Eppure i talebani avevano garantito che la loro alleanza con al Qaida era finita: assicurazioni fallaci, come molte altre date. Ma che non ci fosse (troppo) da fidarsi lo si sapeva dall’inizio dei negoziati, perché gli “studenti islamici” non sono un monolite, ma sono anzi “divisi in fazioni”, come ricorda in questi giorni il Washington Post.

Se gli operativi di al Qaida sono relativamente pochi, i miliziani dell’Isis, sedicente Stato islamico, sono ancora – nelle stime dell’Onu – circa 10 mila, sparsi tra Siria e Iraq, Afghanistan e Pakistan, Medio Oriente e Africa sub-sahariana; e possono contare su risorse di un valore che oscilla tra i 25 e i 50 milioni di dollari. Le cronache più recenti indicano che le frizioni fra talebani e miliziani dell’Isis continuano a fare vittime. Giovedì 11 agosto un alto esponente religioso talebano. noto per i discorsi infuocati anti-Isis, è stato ucciso nella sua madrassa a Kabul: l’attacco suicida è stato rivendicato dai miliziani – tre altre persone sono rimaste ferite nell’esplosione.

Rahimullah Haqqani era sopravvissuto ad almeno due precedenti tentati omicidi, uno in Pakistan nell’ottobre 2020. Sebbene non avesse incarichi ufficiali, era una figura influente e aveva predicato a molti ‘studenti’ nel corso degli anni. Lo Stato islamico ha affermato sui suoi social che l’attentatore ha fatto detonare il suo giubbotto esplosivo nell’ufficio del religioso.

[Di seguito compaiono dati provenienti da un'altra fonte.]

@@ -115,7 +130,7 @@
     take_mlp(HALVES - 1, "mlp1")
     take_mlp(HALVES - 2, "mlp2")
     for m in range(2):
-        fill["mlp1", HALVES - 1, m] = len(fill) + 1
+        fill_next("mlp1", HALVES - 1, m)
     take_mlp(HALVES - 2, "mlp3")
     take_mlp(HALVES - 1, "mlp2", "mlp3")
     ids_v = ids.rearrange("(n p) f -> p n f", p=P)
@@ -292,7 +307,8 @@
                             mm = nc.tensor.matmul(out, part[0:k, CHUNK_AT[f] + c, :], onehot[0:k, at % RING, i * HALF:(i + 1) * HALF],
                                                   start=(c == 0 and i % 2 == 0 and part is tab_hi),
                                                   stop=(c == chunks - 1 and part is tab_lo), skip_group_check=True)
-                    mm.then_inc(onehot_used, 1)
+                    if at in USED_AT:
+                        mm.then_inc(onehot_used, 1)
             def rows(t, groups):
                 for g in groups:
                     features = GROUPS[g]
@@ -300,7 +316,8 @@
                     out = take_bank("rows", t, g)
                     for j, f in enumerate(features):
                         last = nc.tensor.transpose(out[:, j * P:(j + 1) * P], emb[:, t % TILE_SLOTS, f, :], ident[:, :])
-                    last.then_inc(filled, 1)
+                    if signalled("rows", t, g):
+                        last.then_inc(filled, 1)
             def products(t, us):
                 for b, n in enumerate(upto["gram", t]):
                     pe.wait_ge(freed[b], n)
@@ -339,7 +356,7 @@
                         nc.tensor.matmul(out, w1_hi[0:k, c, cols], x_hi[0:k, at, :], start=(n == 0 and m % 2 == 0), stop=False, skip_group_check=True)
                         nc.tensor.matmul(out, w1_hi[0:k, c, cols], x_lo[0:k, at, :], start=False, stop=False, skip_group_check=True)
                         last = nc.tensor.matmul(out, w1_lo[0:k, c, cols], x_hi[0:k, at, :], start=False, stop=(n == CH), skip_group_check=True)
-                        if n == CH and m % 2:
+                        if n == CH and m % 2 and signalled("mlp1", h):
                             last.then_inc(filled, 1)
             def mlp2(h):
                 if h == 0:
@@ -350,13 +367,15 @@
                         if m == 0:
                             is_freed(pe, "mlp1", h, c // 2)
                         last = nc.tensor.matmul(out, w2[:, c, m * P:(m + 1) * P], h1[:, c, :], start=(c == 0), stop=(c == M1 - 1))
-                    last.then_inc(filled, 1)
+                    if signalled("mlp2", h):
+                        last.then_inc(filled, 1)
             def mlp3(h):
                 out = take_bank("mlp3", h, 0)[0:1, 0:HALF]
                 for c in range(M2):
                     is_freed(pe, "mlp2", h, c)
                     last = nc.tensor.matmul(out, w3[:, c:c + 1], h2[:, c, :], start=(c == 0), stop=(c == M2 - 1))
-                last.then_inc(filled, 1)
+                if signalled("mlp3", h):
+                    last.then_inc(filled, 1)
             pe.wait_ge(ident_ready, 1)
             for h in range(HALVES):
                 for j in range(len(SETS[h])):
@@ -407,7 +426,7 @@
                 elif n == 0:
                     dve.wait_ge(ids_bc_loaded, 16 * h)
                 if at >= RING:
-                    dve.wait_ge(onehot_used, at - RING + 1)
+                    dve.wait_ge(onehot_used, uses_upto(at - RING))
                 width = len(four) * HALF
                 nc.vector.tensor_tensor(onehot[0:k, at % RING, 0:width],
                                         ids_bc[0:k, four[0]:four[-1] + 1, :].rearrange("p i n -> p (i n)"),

L’Isis ha rivendicato numerosi attacchi in Afghanistan dopo il ritorno al potere dei talebani, cui contesta la trattativa con gli Occidentali. Haqqani era un fustigatore dei miliziani e, di recente, aveva anche sostenuto il diritto delle ragazze a frequentare la scuola: “Nella sharia non c’è motivo per dire che l’istruzione femminile non è consentita”. È scontato che, tra il 15 agosto e la fine del mese – la rotta dell’Occidente si ultimò il 31 agosto, dopo giorni di tregenda sull’aeroporto di Kabul -, i media alzeranno l’attenzione sull’Afghanistan, per raccontare quel che avviene nel Paese. Ci saranno interviste a chi è riuscito a venire via, ottenendo lo statuto di rifugiato in Italia o altrove in Europa e negli Stati Uniti, e reportage su chi non ha voluto, o potuto, venire via e testimonia la crisi umanitaria e l’involuzione socio-culturale della capitale e del Paese dal ritorno dei talebani e dalla fondazione del secondo emirato islamico. Una fiammata d’attenzione, che presto si spegnerà.

Come stanno le cose in Afghanistan ce lo possono riferire coloro che non hanno mai abbandonato la popolazione al suo destino, le organizzazioni umanitarie, Medici senza frontiere, Emergency. Proprio la Ong fondata da Gino Strada “conta più di 16.000 ammissioni negli ospedali di Kabul, Lashkar-gah, Anabah”. Sulle oltre tremila ammissioni nella capitale in un anno, le vittime di guerra rappresentano ancora il 93,5% dei pazienti: per l’80%, oltre 2.000 casi, sono feriti da arma da fuoco, ma si registrano anche feriti da armi da taglio, ricollegabili all’aumento della criminalità; il 5% continuano a essere feriti da mine e ordigni inesplosi.

Spesso si tratta di bambini e minori. Un comunicato di Emergency riferisce: “L’Afghanistan è colpito da una crisi economica senza precedenti, che affama la popolazione a causa di oltre 40 anni di guerra – l’occupazione sovietica, l’offensiva dei talebani, l’intervento occidentale, ndr – dell’isolamento e delle sanzioni, del congelamento delle riserve afghane all’estero e della conseguente crisi bancaria e finanziaria, dell’inflazione con l’aumento di circa il 50% dei prezzi di cereali e carburante”.

Secondo la missione di assistenza delle Nazioni Unite in Afghanistan, l’Unama, almeno il 59% della popolazione necessita oggi di assistenza umanitaria, 6 milioni di persone in più rispetto all’inizio del 2021. Un aumento della povertà che Emergency conferma dall’osservatorio di ospedali e cliniche di primo soccorso e salute primaria nelle province di Kabul, dell’Helmand e del Panshir. “Nel nostro centro chirurgico per vittime di guerra a Kabul – spiega Stefano Sozza, direttore dell’Ong in Afghanistan – curiamo quotidianamente feriti da arma da fuoco, da proiettili a schegge, da arma da taglio, soprattutto coltellate, da esplosioni di mine e ordigni improvvisati. Il Paese soffre le conseguenze di un lunghissimo conflitto che ha minato il suo futuro”. E noi ce lo siamo dimenticati.